• TASK BRIEF:
The number of lines holding "PEld" is all you should give; count them in the records below.

• Collected data:
################

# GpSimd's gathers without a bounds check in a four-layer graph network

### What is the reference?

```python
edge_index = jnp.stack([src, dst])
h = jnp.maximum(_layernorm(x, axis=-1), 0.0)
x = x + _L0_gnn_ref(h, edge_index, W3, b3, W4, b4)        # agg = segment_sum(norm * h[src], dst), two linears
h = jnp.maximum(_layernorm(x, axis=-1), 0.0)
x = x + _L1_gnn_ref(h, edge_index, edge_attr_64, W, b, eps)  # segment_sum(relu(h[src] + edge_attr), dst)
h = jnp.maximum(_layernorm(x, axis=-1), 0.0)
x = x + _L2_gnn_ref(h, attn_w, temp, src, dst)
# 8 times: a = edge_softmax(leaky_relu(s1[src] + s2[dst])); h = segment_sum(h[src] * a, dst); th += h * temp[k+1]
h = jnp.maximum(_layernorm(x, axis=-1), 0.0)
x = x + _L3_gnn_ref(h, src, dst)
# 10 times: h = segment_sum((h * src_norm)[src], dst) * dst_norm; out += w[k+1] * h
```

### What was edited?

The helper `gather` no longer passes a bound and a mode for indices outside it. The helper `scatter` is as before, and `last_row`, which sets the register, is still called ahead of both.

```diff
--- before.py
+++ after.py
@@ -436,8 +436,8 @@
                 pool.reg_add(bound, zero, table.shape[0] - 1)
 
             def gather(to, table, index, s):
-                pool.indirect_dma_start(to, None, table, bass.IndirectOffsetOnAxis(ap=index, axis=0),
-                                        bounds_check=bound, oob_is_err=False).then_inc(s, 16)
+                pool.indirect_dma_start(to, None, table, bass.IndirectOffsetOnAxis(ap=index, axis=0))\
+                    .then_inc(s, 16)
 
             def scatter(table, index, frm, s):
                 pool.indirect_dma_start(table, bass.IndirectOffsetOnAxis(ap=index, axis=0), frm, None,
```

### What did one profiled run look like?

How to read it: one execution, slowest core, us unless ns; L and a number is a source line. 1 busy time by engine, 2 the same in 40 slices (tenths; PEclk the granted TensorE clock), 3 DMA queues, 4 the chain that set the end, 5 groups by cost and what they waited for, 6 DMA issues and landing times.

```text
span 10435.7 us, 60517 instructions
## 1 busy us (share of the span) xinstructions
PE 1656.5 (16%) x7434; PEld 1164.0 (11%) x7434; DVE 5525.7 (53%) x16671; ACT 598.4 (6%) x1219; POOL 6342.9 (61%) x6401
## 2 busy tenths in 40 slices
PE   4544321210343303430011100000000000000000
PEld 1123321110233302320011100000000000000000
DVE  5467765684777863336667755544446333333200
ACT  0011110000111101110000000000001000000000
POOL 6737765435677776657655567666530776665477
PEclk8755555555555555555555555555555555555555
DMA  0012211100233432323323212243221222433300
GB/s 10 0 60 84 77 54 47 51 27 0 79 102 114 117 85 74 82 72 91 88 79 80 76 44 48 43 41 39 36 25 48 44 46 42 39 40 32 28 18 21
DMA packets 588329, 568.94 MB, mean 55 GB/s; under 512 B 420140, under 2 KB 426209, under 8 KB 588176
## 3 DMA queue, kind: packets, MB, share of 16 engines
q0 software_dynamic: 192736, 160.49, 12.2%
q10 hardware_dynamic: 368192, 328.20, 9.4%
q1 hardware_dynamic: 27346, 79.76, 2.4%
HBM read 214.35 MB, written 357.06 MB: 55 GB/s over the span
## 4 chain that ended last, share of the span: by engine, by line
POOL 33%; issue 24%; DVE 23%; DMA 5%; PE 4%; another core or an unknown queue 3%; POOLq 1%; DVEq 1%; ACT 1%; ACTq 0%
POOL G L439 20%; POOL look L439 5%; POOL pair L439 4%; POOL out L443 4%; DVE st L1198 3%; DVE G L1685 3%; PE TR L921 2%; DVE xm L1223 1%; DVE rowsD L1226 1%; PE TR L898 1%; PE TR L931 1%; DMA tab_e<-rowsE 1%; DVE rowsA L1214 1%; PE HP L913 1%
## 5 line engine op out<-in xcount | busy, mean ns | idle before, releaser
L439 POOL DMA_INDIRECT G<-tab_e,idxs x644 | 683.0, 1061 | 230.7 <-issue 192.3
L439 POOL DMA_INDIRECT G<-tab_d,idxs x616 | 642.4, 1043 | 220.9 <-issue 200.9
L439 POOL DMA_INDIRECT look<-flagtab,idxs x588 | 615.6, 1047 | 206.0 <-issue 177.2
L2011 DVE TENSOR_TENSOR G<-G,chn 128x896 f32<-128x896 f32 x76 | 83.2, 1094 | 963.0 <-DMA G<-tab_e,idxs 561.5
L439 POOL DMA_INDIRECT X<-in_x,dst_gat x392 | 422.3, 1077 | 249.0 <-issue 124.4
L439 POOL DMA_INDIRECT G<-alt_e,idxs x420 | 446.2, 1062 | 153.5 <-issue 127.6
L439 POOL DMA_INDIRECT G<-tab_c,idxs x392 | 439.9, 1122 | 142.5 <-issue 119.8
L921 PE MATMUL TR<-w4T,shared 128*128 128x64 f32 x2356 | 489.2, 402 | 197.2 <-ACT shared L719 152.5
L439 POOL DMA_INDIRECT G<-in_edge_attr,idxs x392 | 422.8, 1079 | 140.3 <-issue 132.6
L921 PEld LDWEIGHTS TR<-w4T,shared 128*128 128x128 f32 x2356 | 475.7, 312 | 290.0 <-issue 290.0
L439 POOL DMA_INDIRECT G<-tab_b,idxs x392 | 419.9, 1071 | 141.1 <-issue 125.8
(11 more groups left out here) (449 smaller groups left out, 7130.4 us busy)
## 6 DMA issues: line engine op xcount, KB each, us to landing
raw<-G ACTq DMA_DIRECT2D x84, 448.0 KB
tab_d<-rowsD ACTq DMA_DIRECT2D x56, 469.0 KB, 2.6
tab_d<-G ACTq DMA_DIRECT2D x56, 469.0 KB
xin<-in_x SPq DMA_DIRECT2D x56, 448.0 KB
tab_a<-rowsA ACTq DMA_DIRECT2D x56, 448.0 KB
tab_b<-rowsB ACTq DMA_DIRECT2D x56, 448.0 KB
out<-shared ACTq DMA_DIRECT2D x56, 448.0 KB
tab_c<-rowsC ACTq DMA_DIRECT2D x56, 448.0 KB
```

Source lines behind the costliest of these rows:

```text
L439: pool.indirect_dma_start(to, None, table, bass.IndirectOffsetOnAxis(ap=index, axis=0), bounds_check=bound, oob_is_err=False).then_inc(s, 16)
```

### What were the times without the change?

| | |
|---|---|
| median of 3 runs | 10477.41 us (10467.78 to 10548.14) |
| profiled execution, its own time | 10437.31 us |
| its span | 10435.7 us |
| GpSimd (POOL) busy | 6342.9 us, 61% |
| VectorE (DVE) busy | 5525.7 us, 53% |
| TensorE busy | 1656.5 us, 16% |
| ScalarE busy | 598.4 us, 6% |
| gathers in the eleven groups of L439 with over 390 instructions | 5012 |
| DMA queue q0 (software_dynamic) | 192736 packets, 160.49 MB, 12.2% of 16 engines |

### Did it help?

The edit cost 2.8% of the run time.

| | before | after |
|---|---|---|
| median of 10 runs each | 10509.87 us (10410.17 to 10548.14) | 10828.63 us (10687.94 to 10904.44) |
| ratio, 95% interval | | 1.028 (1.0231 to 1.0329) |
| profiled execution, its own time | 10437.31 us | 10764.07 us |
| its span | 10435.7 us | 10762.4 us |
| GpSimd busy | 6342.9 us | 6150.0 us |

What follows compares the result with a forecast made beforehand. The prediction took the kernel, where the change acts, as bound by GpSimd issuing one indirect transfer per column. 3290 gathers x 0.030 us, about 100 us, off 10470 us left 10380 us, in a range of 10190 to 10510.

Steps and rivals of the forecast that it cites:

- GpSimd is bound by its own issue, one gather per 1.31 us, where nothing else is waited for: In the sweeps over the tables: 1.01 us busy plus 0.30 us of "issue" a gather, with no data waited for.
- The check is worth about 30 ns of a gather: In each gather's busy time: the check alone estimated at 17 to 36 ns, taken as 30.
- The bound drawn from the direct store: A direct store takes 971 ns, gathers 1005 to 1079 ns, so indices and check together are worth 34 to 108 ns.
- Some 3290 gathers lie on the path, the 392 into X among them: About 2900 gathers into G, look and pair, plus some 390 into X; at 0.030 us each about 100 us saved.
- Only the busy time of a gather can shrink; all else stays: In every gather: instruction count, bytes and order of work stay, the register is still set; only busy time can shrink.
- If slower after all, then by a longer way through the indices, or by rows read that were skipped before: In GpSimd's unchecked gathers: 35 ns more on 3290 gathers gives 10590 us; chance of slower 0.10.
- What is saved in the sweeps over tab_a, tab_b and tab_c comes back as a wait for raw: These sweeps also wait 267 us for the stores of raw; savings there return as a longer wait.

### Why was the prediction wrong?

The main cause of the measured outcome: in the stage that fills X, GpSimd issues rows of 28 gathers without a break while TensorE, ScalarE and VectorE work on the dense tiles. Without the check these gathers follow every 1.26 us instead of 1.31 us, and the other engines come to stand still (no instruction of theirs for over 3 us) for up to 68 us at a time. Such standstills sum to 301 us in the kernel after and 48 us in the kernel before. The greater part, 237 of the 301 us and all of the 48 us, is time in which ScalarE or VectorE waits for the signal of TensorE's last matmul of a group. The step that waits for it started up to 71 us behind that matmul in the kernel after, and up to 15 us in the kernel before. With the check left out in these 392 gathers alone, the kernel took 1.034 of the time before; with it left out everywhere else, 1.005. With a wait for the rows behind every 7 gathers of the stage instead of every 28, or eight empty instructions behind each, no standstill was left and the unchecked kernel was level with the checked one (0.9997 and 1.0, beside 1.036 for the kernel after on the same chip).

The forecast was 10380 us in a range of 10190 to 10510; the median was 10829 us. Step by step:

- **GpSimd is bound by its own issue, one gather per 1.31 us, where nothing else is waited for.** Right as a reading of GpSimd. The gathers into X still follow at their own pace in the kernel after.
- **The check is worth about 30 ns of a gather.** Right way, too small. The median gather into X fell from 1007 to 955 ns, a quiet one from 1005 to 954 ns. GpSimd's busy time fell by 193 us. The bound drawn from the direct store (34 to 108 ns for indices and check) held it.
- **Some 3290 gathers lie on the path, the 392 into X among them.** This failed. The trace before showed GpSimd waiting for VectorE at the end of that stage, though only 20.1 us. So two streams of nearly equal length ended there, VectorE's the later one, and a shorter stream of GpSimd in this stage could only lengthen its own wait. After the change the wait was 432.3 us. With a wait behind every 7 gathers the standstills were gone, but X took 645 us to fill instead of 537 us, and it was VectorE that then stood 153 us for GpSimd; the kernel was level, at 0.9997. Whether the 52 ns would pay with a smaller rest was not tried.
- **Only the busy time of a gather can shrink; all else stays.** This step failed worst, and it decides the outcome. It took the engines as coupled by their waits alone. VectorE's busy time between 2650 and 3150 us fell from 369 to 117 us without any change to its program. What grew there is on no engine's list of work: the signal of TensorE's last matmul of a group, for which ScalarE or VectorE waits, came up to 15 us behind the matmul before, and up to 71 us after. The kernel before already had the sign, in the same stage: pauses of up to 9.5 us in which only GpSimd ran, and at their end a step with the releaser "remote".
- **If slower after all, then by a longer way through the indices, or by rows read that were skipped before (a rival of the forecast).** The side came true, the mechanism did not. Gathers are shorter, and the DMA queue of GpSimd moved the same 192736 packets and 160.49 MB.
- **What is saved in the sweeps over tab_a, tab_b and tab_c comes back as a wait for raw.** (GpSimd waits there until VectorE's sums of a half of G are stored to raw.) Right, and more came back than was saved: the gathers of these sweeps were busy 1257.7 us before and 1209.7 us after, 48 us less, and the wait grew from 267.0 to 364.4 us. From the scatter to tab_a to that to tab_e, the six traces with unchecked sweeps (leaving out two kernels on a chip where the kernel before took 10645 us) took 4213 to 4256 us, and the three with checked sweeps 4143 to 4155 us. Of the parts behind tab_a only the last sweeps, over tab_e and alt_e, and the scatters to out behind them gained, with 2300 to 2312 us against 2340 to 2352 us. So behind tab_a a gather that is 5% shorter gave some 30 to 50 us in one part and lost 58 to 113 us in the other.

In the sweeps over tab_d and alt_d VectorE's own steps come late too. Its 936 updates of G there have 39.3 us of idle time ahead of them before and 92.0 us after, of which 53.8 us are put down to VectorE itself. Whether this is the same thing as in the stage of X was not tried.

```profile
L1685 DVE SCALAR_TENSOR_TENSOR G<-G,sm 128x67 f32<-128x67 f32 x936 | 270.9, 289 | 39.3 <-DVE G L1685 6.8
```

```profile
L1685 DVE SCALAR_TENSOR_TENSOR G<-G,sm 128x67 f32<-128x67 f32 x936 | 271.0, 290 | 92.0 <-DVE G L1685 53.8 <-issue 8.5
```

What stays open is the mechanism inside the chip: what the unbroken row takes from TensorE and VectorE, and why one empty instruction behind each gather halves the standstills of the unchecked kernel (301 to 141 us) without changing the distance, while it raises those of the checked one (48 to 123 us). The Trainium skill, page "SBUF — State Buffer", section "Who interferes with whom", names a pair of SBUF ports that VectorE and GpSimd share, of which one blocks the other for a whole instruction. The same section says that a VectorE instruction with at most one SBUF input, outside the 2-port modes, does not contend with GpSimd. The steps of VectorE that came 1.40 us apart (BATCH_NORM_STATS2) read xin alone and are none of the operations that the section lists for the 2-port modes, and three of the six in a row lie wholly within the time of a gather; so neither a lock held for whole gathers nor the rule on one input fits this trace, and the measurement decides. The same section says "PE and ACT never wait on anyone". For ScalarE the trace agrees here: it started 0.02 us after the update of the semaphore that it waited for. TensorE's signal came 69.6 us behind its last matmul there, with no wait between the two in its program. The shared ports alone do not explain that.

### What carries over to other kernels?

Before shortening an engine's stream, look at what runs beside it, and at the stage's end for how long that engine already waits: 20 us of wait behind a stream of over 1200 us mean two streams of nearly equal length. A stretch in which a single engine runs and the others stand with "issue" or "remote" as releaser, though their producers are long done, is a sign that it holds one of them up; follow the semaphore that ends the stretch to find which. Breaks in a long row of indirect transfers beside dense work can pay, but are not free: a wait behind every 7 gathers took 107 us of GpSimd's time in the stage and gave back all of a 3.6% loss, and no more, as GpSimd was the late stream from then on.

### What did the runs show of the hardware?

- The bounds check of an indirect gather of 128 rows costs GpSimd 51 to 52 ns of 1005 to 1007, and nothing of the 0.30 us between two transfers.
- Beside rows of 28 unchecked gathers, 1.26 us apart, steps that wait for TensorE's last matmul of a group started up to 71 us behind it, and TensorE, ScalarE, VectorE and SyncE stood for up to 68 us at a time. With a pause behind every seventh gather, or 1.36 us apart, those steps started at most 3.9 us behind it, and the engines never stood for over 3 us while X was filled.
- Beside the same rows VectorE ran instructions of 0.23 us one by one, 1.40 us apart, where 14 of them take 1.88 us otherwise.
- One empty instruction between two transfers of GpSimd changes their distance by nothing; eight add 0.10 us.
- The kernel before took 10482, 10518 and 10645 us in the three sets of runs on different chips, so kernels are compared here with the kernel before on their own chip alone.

################

• RESPONSE TO THE TASK:
3